I leaned over and said, “I think it may be true.” “What may be true?” asked Susie. “Christianity,” I responded. “The more I look at the Gospels, the more I think they look like real eyewitness accounts.” I spent months examining the claims of the Gospels, evaluating them with the template I typically apply to eyewitnesses in my criminal investigations. At the end of my examination, I was confident in their reliability. I believed the Gospels were telling me the truth about Jesus. But I wasn’t yet a Christian.
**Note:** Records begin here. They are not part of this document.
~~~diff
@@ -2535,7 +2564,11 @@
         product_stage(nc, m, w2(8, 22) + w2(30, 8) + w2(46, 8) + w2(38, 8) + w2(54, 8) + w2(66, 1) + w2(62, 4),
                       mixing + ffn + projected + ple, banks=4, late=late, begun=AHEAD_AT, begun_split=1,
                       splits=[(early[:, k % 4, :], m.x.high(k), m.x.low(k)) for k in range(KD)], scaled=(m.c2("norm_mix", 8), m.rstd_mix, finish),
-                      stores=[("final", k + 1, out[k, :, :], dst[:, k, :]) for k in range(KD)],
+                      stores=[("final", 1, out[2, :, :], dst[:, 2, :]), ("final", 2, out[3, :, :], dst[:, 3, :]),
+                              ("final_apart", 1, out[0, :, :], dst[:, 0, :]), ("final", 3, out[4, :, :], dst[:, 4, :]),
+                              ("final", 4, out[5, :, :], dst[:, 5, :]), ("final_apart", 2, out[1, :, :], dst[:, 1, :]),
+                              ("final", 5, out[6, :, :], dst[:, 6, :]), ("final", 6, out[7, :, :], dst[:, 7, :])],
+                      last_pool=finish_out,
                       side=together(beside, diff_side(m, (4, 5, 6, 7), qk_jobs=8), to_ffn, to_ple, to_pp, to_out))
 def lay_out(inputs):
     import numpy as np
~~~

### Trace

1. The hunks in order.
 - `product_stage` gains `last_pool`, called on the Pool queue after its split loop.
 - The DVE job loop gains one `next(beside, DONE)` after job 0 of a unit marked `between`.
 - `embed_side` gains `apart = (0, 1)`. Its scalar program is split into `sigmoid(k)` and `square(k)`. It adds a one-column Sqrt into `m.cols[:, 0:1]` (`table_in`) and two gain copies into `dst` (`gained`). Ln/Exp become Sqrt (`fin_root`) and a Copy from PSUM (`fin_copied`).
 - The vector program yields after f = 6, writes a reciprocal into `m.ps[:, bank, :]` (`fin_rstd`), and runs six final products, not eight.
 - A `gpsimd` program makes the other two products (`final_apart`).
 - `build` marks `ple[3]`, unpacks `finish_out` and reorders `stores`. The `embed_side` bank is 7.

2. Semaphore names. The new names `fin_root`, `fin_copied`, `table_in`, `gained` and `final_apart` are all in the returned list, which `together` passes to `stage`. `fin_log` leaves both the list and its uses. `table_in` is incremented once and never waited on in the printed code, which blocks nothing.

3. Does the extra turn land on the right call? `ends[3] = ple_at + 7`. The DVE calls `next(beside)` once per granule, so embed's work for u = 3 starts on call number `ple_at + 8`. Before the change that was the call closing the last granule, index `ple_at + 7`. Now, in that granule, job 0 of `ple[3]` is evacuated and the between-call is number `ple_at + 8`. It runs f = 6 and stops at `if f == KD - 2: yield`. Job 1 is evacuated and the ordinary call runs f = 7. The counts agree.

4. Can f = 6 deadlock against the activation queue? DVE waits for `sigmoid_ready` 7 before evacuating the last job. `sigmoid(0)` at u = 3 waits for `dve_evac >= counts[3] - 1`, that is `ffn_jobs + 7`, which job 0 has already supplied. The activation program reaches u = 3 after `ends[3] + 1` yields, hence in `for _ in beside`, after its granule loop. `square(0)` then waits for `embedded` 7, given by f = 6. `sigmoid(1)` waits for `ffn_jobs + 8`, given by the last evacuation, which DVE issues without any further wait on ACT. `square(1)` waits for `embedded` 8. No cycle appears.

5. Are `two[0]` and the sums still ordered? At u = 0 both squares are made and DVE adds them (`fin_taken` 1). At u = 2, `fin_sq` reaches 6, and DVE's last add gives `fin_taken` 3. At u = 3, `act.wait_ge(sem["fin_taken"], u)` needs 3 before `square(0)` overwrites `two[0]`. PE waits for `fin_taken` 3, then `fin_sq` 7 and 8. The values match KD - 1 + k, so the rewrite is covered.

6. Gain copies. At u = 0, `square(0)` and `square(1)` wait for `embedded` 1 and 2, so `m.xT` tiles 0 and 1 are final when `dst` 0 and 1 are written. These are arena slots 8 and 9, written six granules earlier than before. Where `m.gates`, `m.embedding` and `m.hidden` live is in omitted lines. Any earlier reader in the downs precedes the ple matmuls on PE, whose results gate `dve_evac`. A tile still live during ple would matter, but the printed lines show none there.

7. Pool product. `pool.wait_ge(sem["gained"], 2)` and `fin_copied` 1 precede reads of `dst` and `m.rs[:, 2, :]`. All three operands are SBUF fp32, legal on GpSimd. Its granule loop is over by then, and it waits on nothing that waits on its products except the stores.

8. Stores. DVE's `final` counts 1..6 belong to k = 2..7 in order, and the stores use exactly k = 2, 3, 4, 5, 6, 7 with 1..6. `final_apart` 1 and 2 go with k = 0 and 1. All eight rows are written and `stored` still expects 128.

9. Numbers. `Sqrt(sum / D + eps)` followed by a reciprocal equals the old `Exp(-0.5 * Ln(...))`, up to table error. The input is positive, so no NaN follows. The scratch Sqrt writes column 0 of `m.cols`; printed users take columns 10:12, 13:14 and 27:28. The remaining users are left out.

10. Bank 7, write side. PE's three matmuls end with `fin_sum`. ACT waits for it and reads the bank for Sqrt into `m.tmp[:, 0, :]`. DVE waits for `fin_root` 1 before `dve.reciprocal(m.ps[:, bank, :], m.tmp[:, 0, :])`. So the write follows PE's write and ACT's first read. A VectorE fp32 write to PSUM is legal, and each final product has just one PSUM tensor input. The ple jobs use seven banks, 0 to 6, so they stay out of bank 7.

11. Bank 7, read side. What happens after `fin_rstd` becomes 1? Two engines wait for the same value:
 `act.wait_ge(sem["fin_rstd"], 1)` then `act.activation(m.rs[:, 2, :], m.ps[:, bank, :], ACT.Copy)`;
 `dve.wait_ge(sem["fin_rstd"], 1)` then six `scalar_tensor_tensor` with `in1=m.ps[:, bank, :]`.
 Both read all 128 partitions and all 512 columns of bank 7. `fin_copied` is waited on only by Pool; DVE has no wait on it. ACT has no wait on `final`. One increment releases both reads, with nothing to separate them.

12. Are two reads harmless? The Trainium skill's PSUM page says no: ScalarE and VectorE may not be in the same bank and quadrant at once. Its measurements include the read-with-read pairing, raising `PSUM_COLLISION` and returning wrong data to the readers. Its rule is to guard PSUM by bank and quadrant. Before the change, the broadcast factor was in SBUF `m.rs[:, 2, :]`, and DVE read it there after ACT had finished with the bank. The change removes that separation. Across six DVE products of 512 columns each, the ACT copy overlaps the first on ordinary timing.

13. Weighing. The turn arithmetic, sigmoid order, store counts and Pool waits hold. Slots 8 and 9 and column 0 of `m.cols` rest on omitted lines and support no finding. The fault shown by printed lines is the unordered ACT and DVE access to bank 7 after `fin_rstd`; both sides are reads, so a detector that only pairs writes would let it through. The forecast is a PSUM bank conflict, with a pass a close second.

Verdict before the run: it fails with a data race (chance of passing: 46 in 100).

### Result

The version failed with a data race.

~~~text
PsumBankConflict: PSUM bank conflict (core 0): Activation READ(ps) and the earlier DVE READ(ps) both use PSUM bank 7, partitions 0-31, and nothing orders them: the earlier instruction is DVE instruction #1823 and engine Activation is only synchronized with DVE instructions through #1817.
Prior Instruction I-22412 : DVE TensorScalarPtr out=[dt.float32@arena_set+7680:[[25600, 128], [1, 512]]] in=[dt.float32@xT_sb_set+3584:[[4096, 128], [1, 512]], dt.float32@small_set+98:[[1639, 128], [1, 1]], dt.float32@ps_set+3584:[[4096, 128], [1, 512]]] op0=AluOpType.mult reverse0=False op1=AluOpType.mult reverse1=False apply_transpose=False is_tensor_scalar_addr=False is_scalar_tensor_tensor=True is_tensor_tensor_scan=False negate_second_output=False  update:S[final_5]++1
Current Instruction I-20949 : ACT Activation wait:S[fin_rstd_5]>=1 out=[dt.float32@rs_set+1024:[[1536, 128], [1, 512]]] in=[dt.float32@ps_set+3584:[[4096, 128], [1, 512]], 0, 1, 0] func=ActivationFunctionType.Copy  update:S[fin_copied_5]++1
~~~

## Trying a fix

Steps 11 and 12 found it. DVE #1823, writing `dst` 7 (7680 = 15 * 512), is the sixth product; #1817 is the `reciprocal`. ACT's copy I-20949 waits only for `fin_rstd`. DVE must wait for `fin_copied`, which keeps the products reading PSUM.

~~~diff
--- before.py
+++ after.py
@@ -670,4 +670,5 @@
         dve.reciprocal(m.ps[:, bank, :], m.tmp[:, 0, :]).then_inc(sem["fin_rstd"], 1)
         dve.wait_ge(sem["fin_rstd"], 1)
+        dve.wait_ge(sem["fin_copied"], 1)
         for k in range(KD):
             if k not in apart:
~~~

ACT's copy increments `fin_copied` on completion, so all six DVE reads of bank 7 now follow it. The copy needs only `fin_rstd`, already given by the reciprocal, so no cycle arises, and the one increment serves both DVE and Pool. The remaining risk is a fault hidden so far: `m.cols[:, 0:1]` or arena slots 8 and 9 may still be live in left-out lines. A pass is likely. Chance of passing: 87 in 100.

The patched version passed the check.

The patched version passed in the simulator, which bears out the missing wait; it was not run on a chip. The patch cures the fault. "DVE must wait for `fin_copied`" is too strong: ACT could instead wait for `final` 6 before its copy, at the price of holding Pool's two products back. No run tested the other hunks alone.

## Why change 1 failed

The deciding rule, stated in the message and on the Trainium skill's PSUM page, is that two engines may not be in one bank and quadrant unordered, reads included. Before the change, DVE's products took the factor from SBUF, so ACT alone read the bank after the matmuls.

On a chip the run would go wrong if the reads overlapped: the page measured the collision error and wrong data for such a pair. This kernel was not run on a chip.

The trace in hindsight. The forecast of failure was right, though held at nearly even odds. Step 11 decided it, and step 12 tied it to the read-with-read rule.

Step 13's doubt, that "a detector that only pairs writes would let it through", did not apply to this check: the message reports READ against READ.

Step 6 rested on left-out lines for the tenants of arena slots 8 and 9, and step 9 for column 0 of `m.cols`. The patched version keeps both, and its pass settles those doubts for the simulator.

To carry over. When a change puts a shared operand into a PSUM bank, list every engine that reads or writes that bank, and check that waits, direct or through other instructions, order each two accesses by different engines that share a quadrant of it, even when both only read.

I had what I often refer to as “belief that”. I examined what the Gospels had to say about Jesus, and after testing them rigorously, I came away with confidence in their accuracy, early dating, reliable transmission and lack of bias. But I still had a profoundly important question: “What is the cross all about? Why did Jesus have to die that way?” My wife, Susie, had been raised as a cultural Catholic, and although she was familiar with the language and doctrines of Catholicism, her answer was simply, “I don’t really know.” After months of investigation, I believed what the Gospels told me about Jesus, but I wasn’t yet ready to accept the Gospel of Salvation.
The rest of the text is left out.